I had been able to do all the moves yesterday, and being fresh and ready for it, I felt confident.
Besides, as the undercling under the roof was big enough, I decided to use my towel between my hands and the still wet hold. Bummer that I didn't think of that yesterday.
At least now I could arrive with dry fingers on the crux sloper.
My only concern was camera placement.
En route to Cuisinière in the morning.
Due to the still quite low sun and the tight spot, I couldn't find a decent place to put the camera where it could capture the whole boulder without being blinded by the low sunlight.
I don't like to use my phone as a second camera, because it's always a fuss getting it onto my computer and the quality is different, but here I had no other option.
It's not the kind of problem that I would be able to do twice in a row. It felt too physical for that.
But hey, that was a problem for later, which is now actually already done, and it wasn't that bad after all.

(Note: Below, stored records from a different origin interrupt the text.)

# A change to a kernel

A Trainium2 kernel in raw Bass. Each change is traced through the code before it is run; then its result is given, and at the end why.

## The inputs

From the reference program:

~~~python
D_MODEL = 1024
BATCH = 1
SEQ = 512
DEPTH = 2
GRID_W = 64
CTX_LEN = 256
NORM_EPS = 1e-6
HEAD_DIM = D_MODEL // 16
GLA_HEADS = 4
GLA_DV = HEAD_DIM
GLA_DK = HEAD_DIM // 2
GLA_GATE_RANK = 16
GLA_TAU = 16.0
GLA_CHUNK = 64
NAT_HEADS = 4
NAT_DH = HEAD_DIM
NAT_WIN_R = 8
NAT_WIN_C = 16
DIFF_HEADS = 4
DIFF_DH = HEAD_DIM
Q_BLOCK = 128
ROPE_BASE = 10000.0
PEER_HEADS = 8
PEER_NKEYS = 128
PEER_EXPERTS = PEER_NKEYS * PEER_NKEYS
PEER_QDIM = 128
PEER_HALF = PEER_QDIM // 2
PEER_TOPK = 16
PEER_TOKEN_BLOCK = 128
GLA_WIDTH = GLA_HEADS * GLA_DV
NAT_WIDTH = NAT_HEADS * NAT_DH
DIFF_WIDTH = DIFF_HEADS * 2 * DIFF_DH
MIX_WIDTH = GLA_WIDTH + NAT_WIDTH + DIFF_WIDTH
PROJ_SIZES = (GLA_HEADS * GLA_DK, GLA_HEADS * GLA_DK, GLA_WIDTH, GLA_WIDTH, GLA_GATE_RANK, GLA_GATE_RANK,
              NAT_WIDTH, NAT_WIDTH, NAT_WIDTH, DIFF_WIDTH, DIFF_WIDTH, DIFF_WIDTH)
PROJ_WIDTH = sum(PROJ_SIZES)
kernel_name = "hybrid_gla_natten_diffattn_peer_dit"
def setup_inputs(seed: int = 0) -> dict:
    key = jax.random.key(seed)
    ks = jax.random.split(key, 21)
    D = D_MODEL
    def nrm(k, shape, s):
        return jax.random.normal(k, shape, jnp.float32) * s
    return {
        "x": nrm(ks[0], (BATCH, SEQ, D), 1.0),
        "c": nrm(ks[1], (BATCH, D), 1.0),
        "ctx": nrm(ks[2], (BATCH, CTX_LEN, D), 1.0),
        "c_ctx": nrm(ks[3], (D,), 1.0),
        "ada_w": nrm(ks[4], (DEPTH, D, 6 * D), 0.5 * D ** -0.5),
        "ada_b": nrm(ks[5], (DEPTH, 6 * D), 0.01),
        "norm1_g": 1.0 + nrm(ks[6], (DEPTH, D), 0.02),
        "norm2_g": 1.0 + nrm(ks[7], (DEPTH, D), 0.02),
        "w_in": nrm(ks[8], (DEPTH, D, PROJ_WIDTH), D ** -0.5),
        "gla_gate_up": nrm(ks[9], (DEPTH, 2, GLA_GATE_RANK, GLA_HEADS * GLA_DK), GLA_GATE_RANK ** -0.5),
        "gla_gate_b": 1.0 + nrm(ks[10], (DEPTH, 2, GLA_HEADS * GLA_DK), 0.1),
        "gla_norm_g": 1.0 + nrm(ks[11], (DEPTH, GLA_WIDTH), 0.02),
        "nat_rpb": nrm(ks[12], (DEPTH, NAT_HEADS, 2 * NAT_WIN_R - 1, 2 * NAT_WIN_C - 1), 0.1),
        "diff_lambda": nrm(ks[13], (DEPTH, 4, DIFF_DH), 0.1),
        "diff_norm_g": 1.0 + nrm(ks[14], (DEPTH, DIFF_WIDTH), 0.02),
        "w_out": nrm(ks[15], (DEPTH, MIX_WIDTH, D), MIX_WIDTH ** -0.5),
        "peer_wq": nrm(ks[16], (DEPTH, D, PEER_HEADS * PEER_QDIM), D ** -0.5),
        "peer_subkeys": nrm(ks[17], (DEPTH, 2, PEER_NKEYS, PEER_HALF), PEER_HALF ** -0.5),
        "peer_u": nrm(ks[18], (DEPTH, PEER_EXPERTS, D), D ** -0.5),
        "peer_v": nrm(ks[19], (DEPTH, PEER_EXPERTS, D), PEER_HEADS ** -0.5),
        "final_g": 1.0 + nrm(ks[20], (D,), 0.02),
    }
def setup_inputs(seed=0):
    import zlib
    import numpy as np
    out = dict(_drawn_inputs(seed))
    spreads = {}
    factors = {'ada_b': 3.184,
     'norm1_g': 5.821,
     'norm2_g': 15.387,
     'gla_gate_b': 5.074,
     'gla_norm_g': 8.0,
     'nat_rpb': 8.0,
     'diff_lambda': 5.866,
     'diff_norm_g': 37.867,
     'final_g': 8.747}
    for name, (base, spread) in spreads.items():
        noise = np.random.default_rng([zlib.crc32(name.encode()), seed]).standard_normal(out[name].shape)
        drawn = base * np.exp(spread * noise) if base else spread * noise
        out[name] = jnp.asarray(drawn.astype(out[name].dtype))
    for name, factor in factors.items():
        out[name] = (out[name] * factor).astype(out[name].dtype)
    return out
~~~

"Lady of the Lake" was originally opened as a 7C, but has been downgraded to 7B in the meantime.
I do agree that it's not 7C, but it definitely felt like 7B+.
I'm surprised though that it only has 10 registered repeats, including mine.
It lies at only 3m from the oh so popular "Excalibur" and "Beatle Juice", that have 203 and 309 repeats respectively.
Maybe it's because of the starting hold being mostly wet? I don't know.
It definitely deserves more than the mere two stars it received on bleau.info. I really liked doing "Lady of the Lake"!